-------- Task inputs
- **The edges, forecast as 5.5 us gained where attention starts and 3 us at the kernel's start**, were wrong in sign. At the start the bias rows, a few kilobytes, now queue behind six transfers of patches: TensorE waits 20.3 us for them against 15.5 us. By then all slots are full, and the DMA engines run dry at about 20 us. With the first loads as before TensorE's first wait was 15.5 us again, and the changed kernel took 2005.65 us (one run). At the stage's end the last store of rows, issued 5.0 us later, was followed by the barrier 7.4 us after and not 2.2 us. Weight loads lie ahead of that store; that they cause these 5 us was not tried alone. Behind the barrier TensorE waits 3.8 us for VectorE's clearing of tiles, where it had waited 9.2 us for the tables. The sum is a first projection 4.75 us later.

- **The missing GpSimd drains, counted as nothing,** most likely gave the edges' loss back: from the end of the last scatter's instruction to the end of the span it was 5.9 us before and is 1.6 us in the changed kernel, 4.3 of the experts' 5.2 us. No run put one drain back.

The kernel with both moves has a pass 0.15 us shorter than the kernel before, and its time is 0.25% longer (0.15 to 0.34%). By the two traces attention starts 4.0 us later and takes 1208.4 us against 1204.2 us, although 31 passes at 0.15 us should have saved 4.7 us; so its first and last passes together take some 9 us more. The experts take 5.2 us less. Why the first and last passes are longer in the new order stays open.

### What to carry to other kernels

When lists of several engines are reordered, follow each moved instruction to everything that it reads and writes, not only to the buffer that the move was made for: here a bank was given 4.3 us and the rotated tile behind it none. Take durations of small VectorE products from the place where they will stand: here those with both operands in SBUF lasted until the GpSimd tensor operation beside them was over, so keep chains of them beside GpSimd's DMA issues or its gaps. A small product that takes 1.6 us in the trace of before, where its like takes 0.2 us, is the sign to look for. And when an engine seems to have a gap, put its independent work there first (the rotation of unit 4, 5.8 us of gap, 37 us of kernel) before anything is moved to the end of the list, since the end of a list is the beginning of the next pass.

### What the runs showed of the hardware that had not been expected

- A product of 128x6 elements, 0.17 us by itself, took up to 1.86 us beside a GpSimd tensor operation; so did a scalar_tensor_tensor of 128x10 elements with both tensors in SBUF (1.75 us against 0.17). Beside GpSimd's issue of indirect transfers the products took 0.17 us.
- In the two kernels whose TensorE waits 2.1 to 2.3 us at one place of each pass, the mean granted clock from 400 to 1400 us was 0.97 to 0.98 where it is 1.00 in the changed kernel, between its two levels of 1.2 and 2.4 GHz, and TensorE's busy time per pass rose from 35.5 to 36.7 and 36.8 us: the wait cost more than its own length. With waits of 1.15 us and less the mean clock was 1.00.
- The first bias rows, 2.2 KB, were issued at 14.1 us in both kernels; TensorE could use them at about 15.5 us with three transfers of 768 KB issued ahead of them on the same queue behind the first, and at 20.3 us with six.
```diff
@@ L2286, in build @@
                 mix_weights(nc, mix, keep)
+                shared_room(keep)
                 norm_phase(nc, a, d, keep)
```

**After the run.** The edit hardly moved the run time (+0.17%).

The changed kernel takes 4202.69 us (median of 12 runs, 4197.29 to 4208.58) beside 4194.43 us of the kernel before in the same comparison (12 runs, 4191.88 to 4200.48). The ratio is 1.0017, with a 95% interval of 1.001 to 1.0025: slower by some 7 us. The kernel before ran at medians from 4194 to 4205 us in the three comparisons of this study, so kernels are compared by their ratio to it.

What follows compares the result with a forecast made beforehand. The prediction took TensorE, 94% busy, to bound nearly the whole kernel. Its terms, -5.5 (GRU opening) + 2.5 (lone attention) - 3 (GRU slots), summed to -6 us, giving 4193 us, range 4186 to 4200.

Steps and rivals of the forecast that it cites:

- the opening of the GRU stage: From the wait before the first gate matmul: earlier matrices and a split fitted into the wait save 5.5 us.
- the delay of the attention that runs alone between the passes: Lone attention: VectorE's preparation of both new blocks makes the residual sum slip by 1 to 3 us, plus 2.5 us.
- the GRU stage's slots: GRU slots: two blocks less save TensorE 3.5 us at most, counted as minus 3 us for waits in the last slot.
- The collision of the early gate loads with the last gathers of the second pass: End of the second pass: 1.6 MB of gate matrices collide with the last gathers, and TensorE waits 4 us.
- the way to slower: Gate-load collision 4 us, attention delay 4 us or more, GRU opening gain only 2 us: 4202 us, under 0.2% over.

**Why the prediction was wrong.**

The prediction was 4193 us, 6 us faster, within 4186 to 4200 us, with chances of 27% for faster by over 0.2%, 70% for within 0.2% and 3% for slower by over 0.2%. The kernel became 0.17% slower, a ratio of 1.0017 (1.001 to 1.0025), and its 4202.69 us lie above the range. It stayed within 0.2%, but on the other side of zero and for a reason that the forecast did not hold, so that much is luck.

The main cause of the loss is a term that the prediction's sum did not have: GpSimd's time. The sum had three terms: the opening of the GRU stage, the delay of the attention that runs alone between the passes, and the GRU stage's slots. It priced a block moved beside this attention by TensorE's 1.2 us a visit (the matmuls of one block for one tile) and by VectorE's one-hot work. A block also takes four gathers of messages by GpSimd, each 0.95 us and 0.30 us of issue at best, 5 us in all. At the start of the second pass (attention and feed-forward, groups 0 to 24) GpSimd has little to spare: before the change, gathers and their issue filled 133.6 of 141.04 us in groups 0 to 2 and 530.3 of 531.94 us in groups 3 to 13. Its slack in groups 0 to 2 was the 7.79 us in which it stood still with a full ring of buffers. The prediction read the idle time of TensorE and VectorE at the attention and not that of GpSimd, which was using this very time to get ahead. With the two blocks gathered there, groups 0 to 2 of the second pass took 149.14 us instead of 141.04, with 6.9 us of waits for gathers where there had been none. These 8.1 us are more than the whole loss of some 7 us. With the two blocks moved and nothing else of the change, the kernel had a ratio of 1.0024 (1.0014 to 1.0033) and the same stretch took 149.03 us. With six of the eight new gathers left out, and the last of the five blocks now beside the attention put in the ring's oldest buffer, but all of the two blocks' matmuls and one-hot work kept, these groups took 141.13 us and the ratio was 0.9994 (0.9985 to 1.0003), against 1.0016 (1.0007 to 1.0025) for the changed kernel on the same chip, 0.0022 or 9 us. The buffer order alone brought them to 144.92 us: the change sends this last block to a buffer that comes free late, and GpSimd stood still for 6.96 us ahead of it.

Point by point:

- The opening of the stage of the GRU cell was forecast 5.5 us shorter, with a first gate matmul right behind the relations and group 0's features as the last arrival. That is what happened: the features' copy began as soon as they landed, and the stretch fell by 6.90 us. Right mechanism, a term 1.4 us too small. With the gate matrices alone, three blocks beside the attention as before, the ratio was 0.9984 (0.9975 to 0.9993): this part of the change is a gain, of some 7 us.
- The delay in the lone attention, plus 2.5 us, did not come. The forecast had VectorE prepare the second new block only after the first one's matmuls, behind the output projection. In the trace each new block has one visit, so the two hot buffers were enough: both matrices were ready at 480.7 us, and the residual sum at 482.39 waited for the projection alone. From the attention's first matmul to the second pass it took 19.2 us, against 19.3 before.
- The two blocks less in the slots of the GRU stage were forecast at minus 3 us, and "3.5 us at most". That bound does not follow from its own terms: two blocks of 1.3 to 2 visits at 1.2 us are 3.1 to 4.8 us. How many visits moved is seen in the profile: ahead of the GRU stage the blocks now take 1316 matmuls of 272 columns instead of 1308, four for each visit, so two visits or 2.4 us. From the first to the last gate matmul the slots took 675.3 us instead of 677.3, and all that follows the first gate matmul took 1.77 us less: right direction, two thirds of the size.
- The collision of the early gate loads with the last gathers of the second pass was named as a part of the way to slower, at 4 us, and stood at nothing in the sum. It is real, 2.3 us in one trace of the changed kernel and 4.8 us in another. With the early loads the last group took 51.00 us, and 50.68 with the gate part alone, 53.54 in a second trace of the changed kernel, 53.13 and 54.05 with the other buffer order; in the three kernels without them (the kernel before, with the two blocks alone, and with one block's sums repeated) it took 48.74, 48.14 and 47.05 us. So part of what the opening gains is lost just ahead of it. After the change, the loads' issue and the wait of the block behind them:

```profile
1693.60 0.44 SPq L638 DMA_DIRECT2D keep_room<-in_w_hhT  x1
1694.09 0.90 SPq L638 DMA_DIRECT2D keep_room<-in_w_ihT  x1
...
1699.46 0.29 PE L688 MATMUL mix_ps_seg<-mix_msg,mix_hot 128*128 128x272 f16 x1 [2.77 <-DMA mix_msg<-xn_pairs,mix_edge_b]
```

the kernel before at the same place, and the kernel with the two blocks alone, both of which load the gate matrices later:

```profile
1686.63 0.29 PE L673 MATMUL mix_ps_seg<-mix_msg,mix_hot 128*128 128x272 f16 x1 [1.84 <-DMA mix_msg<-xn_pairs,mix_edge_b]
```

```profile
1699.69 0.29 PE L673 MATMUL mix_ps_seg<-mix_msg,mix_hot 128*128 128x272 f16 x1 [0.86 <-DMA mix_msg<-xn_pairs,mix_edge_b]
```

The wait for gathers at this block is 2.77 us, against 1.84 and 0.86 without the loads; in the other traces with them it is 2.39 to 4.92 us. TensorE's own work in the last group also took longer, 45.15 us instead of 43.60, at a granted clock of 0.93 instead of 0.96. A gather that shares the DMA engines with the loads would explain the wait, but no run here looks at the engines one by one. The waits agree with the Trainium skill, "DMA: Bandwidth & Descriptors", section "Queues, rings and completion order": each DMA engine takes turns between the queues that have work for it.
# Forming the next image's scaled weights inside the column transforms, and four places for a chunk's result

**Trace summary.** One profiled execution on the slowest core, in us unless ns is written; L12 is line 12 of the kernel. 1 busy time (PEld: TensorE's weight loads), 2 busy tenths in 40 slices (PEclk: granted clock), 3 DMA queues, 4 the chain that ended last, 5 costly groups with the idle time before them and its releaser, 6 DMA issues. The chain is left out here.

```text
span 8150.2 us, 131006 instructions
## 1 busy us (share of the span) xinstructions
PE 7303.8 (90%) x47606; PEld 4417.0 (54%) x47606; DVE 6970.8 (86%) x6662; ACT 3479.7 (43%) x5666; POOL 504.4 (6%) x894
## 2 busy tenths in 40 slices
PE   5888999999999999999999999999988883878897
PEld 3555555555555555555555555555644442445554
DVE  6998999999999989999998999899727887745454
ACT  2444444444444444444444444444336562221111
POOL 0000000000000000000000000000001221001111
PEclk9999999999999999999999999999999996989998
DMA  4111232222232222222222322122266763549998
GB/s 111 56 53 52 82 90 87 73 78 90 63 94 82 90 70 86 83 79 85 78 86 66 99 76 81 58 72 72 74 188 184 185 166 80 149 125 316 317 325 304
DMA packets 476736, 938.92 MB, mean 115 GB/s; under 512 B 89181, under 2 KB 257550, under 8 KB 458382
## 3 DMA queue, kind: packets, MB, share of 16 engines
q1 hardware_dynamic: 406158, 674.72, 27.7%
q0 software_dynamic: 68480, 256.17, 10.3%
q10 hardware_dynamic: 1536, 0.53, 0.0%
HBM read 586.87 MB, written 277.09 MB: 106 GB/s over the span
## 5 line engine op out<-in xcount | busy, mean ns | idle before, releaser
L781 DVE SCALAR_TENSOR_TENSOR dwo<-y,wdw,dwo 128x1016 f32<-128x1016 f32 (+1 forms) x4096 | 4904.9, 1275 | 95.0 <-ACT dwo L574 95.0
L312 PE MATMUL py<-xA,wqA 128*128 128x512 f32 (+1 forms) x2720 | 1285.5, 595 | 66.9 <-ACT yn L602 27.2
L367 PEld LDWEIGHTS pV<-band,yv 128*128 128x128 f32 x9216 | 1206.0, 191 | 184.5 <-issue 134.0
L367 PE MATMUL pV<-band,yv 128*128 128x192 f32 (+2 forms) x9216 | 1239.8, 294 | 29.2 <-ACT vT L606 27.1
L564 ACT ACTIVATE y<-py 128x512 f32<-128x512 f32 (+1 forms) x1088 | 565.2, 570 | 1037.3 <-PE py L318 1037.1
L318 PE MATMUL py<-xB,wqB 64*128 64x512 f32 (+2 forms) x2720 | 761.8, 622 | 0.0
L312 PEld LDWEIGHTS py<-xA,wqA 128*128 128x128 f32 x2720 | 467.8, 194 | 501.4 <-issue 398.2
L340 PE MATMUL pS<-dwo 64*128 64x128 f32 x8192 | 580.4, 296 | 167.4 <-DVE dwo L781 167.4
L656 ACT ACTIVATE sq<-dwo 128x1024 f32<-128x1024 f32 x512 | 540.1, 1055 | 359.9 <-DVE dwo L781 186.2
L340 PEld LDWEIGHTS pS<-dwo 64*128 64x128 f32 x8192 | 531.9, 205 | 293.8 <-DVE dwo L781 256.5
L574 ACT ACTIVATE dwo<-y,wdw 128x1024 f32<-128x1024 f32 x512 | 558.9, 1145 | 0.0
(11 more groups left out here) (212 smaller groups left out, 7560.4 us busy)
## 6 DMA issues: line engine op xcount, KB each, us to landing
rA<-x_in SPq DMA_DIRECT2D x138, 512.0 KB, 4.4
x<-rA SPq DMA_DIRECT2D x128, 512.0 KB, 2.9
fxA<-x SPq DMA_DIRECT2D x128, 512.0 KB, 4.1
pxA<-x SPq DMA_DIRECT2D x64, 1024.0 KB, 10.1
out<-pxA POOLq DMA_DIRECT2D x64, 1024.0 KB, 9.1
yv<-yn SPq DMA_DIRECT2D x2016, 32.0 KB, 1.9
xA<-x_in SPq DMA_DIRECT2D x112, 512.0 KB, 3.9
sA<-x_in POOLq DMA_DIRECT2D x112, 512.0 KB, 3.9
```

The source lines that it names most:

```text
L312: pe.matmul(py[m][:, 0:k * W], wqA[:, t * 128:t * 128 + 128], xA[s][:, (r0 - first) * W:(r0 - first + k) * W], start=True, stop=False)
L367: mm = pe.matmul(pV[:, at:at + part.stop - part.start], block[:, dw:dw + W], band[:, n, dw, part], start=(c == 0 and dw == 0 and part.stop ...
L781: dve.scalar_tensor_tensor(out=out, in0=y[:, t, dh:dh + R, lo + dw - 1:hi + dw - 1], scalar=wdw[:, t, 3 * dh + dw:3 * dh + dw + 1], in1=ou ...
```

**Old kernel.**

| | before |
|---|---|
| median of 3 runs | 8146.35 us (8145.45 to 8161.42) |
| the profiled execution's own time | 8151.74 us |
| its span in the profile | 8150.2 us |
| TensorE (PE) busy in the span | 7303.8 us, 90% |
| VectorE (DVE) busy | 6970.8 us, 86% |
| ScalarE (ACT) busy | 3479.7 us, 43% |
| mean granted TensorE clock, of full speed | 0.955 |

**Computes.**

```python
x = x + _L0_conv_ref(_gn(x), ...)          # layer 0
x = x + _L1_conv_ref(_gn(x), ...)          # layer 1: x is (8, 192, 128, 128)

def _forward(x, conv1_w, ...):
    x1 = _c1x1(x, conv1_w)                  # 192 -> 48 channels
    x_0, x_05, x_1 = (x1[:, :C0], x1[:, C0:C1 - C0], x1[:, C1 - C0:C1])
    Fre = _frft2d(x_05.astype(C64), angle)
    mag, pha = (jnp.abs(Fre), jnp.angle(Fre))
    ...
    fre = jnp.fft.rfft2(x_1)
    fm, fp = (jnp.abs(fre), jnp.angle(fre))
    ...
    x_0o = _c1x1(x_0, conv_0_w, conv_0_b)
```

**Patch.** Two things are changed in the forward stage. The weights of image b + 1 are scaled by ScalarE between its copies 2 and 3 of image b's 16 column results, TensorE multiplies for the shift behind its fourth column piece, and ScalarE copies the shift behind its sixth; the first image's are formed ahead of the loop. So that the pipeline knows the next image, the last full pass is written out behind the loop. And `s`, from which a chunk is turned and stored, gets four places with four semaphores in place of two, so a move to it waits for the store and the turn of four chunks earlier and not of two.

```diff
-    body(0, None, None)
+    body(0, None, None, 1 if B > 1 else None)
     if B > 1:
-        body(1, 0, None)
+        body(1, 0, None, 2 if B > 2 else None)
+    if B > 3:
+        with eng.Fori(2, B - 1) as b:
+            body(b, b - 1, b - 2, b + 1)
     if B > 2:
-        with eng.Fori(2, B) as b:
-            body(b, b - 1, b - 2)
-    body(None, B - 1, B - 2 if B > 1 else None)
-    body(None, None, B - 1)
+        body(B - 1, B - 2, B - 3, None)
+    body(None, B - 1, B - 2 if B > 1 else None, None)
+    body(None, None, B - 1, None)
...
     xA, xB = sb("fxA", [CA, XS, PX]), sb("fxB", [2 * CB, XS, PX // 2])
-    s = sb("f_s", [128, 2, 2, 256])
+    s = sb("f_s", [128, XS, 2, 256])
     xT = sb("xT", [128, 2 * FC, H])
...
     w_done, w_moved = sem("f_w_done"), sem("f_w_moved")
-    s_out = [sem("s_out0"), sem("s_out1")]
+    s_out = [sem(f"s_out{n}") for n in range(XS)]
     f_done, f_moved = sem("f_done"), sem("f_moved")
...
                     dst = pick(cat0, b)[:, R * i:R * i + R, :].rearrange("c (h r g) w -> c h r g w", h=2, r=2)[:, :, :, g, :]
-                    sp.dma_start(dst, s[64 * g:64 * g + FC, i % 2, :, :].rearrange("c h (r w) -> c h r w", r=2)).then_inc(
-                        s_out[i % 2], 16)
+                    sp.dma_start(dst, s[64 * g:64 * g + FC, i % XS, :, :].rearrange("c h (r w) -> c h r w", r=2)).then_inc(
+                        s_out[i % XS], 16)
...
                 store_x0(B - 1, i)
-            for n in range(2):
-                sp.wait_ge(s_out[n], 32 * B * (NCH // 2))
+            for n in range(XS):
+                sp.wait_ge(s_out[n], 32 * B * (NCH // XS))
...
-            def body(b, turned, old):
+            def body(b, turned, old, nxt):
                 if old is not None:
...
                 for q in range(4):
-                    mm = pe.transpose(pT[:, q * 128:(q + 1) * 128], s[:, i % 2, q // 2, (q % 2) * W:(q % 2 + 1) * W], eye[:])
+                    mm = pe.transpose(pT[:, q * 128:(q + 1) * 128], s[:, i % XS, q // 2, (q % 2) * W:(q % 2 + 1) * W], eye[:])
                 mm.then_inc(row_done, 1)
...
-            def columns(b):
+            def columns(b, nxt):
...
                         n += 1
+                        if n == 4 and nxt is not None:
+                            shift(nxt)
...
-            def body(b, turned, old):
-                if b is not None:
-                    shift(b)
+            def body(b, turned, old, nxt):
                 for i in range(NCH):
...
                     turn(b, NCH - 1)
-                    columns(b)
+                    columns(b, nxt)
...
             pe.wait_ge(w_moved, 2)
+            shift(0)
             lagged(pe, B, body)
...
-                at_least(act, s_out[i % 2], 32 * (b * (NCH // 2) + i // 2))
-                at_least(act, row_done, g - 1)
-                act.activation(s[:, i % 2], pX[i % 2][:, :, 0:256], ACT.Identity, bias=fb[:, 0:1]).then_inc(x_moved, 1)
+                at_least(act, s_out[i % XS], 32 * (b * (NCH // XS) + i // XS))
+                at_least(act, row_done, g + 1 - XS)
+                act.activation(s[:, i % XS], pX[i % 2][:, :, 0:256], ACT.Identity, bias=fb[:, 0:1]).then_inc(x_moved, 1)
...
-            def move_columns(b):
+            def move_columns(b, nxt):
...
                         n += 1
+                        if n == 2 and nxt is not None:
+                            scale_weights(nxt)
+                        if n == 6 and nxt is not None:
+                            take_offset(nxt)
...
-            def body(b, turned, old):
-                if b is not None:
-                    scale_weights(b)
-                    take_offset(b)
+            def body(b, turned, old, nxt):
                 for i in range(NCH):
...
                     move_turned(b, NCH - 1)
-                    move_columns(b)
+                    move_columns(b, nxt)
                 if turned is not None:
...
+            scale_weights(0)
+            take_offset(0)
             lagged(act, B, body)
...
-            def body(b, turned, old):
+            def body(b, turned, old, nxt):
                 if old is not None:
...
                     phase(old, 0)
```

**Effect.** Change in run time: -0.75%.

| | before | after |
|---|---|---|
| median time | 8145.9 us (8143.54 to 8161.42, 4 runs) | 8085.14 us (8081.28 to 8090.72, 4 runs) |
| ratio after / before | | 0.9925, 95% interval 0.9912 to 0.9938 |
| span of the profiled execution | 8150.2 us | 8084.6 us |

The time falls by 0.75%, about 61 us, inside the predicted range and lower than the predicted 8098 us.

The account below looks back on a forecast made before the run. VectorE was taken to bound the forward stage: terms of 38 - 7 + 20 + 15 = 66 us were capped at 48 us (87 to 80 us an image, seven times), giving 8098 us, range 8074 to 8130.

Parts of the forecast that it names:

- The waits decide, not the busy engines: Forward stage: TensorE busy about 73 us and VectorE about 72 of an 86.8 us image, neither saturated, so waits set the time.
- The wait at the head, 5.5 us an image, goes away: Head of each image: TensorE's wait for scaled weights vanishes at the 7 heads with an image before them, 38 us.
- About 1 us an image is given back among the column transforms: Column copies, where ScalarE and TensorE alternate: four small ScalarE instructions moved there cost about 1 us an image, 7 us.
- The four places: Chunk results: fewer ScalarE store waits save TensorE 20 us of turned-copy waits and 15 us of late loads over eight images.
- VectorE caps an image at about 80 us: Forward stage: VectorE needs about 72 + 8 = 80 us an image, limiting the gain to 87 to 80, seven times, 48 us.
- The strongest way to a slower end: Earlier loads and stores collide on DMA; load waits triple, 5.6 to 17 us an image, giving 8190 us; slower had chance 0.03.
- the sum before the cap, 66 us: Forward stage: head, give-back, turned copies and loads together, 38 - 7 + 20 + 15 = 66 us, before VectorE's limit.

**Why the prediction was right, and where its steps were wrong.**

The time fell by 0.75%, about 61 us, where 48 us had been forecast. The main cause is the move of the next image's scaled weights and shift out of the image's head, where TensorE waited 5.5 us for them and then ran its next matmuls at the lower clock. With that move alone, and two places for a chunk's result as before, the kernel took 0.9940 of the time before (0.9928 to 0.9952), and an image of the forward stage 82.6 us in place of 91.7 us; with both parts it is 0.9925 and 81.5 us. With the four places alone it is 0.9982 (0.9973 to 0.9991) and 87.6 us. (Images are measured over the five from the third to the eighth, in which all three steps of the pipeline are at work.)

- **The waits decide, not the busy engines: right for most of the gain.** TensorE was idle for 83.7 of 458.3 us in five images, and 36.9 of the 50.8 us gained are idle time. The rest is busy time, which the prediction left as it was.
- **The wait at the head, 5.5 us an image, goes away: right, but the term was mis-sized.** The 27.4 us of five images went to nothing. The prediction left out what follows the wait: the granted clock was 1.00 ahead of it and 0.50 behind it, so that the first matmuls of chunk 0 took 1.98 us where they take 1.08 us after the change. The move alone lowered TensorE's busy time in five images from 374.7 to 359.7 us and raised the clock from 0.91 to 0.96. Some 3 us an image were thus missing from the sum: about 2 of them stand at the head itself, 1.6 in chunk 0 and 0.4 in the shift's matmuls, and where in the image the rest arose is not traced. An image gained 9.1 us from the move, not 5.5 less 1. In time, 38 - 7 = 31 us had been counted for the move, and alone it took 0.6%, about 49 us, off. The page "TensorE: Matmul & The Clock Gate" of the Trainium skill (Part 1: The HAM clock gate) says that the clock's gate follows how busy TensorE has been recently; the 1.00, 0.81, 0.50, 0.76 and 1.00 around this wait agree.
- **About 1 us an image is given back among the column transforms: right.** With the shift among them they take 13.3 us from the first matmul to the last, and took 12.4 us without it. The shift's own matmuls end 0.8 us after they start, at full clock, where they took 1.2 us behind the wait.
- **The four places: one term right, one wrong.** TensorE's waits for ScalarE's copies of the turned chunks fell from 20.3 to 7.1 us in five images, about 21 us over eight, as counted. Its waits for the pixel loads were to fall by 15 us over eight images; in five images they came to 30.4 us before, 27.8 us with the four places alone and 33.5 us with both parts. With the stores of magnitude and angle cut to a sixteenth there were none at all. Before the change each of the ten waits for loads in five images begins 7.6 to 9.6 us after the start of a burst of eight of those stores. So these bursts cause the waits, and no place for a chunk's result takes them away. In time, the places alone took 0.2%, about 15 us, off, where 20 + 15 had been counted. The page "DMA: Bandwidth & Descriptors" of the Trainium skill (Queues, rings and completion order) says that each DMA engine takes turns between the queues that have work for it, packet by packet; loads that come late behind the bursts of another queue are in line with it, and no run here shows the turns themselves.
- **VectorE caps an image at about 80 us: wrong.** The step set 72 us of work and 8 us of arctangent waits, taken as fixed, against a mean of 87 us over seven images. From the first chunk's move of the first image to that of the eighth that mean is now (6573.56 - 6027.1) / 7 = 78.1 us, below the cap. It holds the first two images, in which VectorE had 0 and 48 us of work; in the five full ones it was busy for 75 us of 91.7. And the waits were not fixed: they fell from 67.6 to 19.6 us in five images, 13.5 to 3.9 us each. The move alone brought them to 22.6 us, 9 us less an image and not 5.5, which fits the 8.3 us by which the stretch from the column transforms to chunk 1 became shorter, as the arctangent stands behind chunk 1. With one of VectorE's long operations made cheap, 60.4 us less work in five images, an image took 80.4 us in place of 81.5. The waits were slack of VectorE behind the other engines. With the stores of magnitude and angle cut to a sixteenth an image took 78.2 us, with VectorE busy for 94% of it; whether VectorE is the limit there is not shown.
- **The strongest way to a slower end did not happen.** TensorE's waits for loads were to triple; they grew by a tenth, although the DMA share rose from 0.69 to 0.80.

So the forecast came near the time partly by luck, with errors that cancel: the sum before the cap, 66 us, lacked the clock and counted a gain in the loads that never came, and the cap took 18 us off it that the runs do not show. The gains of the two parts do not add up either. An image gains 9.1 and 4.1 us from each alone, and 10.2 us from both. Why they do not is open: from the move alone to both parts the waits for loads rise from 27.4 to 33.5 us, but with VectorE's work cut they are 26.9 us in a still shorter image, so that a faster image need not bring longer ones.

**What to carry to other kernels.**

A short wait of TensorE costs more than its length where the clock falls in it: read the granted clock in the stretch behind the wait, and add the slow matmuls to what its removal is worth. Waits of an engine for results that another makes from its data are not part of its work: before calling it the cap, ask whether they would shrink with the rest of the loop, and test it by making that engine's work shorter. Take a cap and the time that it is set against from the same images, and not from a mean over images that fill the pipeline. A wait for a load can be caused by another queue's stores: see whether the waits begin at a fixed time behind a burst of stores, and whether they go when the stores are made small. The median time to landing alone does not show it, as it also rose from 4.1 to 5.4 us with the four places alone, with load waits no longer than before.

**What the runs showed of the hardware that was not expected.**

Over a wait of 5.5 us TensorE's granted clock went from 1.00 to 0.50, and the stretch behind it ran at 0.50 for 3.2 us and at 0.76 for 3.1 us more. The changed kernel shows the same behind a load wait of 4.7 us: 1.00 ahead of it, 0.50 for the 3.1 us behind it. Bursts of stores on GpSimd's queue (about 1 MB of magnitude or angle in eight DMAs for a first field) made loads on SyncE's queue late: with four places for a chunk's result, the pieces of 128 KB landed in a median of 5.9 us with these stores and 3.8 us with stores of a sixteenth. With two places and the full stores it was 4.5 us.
----------------
*Task to carry out*.
Would you please copy, word for word, everything above from the line containing "waits 4 us." down to the line containing "- the way to", those two lines included?

*Result of the exercise*.
- The collision of the early gate loads with the last gathers of the second pass: End of the second pass: 1.6 MB of gate matrices collide with the last gathers, and TensorE waits 4 us.
- the way to slower: Gate-load collision 4 us, attention delay 4 us or more, GRU opening gain only 2 us: 4202 us, under 0.2% over.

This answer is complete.